Find a supposed correlation. Make widely applicable statements. Provide no data. Being a race realists seems to be a length engagement with delusion, fantasy and ‘scientific’ homo-erotica. Lindsay suffers from the inability to distinguish between a hypothesis and a theory and claims that his “research takes a lot of time“. No kidding.
UPDATE 2015-08-15: A poster using the name Strike_Team states on the Amren site:
There was a site that “proved” E. Asians, E. Indians and Egyptians have higher testosterone levels than whites and blacks, stronger sex drives, with those pitiful white males being the majority of viagra users. It was filled of course a lot of circular reasoning and misuse of data. But it was funny as hell to read the “research” and some of the self serving comments from Indians.
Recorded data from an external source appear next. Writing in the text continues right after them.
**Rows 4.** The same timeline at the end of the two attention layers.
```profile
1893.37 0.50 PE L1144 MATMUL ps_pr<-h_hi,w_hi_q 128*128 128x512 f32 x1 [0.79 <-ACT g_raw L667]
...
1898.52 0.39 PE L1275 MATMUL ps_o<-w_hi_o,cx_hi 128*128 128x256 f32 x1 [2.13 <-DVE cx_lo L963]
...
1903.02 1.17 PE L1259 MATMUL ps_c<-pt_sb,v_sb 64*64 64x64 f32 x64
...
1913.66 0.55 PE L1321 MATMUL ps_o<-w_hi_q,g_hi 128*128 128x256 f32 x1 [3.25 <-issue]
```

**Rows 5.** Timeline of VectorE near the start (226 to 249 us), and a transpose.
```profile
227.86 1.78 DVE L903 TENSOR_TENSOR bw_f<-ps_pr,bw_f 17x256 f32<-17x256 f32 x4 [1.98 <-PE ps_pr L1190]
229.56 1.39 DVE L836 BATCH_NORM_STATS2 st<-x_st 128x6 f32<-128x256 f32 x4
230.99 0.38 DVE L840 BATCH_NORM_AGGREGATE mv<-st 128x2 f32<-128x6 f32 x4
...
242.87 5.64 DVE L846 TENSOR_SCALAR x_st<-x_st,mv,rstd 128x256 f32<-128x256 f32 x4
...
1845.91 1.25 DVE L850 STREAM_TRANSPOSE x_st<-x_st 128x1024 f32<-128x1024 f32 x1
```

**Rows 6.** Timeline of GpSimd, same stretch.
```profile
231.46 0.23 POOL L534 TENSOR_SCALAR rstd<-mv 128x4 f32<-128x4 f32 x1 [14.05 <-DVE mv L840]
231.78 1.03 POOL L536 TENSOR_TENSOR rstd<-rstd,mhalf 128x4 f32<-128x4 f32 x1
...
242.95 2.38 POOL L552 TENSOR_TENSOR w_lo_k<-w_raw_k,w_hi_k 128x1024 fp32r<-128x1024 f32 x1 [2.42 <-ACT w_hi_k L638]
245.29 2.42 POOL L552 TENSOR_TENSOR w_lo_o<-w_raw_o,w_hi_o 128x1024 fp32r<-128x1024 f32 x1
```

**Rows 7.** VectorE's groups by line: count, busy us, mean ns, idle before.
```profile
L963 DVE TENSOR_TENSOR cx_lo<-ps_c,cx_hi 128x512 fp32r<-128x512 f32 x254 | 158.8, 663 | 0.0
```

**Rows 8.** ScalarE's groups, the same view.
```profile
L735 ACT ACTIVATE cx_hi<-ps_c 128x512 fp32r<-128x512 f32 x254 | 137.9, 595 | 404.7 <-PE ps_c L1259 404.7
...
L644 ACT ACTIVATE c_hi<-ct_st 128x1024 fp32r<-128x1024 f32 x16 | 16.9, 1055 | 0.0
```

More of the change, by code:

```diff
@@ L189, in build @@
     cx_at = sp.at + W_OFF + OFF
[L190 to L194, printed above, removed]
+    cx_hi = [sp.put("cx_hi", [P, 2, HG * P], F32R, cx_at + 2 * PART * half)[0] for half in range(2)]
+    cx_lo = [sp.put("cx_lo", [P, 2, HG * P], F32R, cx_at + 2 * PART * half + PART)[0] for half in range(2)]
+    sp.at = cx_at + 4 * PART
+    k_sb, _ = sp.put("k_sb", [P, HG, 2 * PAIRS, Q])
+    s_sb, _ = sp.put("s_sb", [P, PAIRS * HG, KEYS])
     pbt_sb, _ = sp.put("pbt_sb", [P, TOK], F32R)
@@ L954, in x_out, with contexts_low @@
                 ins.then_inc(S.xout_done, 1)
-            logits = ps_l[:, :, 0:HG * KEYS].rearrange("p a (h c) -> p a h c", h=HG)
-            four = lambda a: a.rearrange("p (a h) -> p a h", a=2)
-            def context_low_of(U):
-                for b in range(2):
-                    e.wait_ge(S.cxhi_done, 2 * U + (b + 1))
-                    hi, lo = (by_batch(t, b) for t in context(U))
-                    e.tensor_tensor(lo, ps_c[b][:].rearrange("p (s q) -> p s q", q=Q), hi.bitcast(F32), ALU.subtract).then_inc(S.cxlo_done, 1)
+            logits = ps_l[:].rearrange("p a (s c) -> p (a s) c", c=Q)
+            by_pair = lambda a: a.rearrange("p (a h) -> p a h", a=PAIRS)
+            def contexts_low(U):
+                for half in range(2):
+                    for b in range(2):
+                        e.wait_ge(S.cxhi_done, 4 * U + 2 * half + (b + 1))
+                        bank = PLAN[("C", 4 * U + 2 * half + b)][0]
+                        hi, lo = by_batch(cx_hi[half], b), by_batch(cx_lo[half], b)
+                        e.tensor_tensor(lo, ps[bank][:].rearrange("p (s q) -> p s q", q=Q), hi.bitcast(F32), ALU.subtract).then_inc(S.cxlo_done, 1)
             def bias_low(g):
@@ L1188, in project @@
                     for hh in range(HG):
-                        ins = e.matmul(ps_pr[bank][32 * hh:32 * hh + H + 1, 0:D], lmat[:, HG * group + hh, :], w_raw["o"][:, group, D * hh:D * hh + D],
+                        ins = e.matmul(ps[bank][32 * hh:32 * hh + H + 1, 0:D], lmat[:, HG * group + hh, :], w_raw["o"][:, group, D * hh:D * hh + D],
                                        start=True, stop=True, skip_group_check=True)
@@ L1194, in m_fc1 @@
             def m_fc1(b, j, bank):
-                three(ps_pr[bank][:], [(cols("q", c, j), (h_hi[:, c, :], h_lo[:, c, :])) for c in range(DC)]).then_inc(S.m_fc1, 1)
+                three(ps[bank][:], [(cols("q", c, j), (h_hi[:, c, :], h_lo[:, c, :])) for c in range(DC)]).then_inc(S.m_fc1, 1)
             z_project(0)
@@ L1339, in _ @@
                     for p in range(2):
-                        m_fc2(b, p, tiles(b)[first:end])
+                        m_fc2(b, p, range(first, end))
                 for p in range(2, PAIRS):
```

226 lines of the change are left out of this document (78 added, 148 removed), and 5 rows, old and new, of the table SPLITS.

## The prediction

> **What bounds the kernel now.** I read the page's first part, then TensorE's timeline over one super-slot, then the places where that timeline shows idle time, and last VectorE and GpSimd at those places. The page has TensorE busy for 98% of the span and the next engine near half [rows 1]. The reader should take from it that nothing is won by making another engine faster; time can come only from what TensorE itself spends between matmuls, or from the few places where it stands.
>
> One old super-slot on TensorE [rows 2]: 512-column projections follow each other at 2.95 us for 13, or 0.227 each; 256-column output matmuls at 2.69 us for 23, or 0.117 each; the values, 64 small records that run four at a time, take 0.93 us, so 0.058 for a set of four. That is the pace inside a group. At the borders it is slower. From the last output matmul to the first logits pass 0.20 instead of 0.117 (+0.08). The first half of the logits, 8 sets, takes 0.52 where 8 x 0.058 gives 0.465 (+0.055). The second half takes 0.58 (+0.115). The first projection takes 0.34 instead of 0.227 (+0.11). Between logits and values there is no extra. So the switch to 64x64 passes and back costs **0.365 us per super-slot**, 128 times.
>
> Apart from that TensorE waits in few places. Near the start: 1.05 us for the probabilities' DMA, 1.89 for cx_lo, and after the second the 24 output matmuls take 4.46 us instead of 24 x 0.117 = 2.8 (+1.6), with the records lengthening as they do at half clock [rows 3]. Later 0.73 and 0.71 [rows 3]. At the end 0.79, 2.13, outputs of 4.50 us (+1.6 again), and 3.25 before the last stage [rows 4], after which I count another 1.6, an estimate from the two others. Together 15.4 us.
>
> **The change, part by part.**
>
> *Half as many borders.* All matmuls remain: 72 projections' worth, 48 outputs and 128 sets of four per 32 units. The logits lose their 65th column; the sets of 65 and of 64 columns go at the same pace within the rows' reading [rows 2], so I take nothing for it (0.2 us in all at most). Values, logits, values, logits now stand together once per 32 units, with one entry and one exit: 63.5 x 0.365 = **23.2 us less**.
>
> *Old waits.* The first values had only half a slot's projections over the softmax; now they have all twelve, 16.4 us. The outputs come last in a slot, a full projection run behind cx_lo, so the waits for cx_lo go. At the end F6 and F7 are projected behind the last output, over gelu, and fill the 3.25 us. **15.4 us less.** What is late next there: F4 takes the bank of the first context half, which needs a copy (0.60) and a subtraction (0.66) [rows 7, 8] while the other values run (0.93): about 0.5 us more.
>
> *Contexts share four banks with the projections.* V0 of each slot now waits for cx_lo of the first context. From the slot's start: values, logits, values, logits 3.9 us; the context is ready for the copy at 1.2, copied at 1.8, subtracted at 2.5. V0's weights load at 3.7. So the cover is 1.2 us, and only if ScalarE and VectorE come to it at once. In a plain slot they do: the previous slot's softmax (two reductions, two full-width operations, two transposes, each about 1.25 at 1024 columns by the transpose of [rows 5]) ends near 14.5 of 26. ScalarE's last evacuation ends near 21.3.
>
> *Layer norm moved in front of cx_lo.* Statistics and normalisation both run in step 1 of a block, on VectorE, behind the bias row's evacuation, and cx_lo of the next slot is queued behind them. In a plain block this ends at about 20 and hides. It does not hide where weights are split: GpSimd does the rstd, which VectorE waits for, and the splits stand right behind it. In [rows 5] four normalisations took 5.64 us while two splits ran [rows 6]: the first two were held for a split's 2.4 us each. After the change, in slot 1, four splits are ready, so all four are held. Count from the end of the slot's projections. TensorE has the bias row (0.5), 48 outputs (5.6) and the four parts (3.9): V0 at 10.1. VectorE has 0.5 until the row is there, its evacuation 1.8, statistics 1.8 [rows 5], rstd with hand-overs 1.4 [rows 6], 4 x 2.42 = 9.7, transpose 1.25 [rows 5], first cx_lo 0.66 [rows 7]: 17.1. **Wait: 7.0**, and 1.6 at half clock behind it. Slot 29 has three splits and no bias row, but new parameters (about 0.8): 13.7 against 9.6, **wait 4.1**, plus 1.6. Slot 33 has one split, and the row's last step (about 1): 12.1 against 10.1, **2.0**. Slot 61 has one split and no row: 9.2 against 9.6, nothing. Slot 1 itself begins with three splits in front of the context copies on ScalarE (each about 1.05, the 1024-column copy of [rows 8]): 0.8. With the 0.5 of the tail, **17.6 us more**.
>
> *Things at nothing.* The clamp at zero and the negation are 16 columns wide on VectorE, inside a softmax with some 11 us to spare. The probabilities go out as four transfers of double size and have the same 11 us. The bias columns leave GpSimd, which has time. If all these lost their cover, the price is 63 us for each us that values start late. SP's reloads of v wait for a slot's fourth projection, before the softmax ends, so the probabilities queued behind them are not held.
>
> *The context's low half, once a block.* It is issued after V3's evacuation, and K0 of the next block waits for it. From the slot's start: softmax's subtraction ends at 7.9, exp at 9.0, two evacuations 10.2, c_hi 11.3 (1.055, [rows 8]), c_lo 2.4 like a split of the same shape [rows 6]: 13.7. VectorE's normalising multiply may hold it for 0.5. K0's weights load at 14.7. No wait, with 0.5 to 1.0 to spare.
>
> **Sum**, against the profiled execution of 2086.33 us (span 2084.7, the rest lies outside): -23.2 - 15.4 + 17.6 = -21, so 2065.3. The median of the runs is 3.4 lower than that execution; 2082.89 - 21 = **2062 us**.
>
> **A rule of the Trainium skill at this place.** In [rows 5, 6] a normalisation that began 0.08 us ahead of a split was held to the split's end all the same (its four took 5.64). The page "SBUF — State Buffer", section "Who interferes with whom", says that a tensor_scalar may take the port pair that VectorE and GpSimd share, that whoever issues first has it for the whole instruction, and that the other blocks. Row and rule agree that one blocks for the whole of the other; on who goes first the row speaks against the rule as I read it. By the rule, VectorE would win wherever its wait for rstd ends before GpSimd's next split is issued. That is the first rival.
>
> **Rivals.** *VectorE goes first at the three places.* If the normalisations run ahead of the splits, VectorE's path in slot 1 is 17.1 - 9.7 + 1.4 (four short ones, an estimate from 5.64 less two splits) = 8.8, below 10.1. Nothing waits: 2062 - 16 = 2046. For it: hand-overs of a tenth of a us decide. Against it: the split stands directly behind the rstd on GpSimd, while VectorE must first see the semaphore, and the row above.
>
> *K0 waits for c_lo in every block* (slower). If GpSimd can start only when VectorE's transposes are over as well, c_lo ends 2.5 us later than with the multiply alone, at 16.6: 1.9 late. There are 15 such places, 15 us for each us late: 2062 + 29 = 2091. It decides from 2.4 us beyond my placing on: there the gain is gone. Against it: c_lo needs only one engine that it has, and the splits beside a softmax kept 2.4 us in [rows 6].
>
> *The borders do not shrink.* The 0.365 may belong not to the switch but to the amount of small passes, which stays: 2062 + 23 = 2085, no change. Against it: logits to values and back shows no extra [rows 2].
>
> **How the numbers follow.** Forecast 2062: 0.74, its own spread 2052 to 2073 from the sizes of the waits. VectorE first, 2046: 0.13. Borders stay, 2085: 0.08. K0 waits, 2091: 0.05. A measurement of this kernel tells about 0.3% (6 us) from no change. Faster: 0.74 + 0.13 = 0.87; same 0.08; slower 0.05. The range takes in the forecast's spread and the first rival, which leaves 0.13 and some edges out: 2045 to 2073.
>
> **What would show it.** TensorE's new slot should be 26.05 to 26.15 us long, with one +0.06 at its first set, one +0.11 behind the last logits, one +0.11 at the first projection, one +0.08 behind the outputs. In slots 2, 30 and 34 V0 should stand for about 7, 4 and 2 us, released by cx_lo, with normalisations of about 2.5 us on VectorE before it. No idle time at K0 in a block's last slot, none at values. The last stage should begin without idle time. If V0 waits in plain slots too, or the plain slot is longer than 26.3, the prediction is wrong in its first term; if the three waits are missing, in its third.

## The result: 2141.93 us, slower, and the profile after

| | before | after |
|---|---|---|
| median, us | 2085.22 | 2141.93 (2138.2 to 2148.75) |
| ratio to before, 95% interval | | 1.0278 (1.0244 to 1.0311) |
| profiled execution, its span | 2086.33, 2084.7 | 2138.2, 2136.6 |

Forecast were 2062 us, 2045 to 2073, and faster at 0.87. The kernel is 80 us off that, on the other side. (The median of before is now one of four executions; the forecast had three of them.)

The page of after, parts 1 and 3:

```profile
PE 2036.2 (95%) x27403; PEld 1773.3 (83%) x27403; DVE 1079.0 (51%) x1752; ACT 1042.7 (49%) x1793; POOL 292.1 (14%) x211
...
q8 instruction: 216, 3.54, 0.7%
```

They really are the most self aggrandizing people I’ve ever encountered.
I did not prove anything but would love to hear about this circular reasoning and data misuse.
UPDATE 2016-07-07: Return of Kings commenter “Jim Trompe” makes the following claim:
Asians have lower levels of Test(probably an advantage in an advanced peaceful civilization) which is why asian women generally are considered more attractive than asian men. When they looked at the bones of people in the Viking era, its difficult to tell the difference between men and women-high Test from constant warring.
When corrected and sent a link to this blog, he then comments:
If you find that persuasive, its because you didnt actually look at the studies hes referring to. Dead links, studies comparing rapists and soccer players(preselection bias). The guy claims to be an expert but doesn’t know what he’s talking about, for example this statement “Genetically, penis size seems to be determined by in-utero hormone exposure and concentration.” No its caused by Dihydrotestosterone, a direct derivative of Testosterone(Estrogen is another derivative). There are many areas where there are genetic or environmental problems that cause a reduction in the enzyme necessary for the conversion of T to Dihydro..for example the Huevos Doces in the Dominican Republic, they were actually raised as girls because their genitals were so undeveloped. Anyways obviously its going to be a heated issue, just like the “debate” about IQ, because no one want to be in the group that is unmanly or low IQ.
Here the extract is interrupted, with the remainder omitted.